Authors: G. R. Fillinger
I shook my head and backed into a fighting stance, clenching my fists and digging my feet into the gravely asphalt. “I can fight
you
.”
“I’ll sweeten the deal, darling. What would you like? Fame? Fortune? Your grandfather?”
“He’s dead. You killed him.”
“And I can bring him back. We are spiritual. We can go where they cannot.” He waved the back of his hand at Josh like he barely existed. “I’ll take you to him right now.” He paused. “No? What about your mother? You never had the chance to see her, did you?”
My mind seeped into a white void of temptation as my fingers went to my necklace. I fished the other half out of my pocket as well. A chance to see Grandpa and my mom? Her real smile, not just the one in the pictures, the one I practiced in the mirror.
“Patrons will never allow you to learn how to bring them back, but I can show you. You have no idea how powerful you’ll become.”
“Don’t listen to him, Eve!” Josh shouted.
“Silence!” Procel yelled and shot a black bolt of lightning toward us.
My reflexes woke painfully from his hypnotizing words and threw me to the side. I tackled Josh to the ground just as a pile of cardboard behind us turned to fine black dust.
I turned to meet Procel’s glinting, yellow eyes and ran toward him madly, not caring if he hit me or not. I wouldn’t lose Josh too.
He didn’t take a single step but shot another bolt from his fingertip. It struck the chrome exterior of the diner like a wrecking ball. The center of the wall buckled inward and shattered the windows. Electric arcs then cart wheeled their way up and around the whole building like acrobatic caterpillars scorching the metal.

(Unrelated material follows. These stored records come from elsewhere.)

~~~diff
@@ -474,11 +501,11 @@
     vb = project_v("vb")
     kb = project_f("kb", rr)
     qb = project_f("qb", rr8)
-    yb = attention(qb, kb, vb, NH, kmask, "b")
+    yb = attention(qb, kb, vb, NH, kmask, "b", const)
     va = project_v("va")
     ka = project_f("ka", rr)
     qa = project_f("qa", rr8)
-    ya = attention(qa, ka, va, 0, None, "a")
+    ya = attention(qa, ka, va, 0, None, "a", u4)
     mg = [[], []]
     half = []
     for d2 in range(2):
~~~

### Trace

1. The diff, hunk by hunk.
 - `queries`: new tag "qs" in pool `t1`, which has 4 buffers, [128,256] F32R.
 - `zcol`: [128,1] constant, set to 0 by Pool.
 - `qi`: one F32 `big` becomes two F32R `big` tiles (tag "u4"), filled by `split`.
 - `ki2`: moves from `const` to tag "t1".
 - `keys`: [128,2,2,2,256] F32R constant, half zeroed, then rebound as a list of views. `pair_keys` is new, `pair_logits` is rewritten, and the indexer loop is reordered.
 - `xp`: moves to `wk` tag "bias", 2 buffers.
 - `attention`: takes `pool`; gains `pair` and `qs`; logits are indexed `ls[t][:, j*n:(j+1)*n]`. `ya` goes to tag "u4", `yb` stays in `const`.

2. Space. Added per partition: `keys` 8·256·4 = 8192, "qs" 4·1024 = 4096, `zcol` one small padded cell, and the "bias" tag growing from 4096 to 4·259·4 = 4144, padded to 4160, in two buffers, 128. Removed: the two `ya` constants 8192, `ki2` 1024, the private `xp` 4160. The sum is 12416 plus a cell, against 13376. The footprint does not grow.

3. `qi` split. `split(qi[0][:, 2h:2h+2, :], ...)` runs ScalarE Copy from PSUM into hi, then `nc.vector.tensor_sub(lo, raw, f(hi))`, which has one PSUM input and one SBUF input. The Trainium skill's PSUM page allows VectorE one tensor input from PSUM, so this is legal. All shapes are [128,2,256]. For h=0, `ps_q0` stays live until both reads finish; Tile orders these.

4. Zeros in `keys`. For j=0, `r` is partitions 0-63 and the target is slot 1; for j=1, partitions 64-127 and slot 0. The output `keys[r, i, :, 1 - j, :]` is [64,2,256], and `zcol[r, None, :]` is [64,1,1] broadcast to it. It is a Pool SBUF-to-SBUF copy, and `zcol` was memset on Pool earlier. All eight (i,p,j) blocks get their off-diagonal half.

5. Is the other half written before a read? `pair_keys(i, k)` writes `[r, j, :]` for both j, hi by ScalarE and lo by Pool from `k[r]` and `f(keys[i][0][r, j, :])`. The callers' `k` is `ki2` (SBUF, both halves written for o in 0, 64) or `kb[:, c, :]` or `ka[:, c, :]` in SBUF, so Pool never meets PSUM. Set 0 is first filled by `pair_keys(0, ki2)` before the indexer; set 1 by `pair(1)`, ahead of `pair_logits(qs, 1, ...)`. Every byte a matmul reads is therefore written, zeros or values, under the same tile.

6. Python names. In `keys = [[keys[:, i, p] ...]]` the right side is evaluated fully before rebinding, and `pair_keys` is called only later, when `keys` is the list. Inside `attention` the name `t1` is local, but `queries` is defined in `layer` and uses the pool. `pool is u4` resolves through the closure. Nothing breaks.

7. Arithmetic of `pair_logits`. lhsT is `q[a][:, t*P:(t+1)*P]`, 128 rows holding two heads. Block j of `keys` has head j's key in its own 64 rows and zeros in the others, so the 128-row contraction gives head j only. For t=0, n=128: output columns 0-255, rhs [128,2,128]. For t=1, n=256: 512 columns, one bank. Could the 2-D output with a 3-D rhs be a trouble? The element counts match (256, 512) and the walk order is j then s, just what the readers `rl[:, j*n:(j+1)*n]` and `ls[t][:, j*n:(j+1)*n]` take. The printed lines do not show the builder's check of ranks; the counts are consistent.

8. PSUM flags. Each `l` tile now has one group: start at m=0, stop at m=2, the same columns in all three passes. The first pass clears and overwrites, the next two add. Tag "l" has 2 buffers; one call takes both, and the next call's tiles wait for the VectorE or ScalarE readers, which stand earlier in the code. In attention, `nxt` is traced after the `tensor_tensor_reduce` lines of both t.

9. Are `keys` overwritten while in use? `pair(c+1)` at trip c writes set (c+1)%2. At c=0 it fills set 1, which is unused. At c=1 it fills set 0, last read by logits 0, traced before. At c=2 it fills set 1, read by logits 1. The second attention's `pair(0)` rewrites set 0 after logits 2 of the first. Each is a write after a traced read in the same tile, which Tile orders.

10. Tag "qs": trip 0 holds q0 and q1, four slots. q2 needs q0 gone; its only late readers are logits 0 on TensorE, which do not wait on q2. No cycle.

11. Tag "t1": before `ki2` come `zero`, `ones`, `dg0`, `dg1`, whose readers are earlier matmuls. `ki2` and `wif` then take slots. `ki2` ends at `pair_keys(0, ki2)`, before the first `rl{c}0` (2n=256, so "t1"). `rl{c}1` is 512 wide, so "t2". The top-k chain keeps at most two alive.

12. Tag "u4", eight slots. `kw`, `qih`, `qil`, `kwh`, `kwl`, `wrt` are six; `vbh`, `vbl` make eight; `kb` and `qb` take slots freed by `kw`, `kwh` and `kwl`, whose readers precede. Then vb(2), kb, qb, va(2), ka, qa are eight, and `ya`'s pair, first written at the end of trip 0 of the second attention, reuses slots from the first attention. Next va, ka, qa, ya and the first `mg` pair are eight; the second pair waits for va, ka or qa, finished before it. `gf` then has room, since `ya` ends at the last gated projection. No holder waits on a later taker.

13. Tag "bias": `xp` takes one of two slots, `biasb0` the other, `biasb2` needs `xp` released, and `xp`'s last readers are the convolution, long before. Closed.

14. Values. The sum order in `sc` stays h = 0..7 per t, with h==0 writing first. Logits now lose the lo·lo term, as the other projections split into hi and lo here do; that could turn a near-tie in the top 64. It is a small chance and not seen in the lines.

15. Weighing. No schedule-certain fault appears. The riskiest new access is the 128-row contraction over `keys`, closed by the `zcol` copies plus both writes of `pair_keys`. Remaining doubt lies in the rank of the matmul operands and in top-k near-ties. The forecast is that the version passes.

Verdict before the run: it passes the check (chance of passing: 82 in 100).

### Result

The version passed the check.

I was thrown off my feet instantly and skidded along the ground on my side. My ears rang, and I saw Josh another ten feet away, rolling on his side and covering his head.
“Perhaps you need a little more persuasion,” Procel called darkly, turning to the diner again as the people inside tried to put out the fires and looked out at us in bewilderment.
My mind slowed as I got up and sprinted. Procel stood stoutly, drawing power from the ground with his arms raised to shoulder height and his yellow eyes fixed on the faces inside. A bright black orb of crackling electricity formed between his hands, the slow rumble of thunder emanating from its core.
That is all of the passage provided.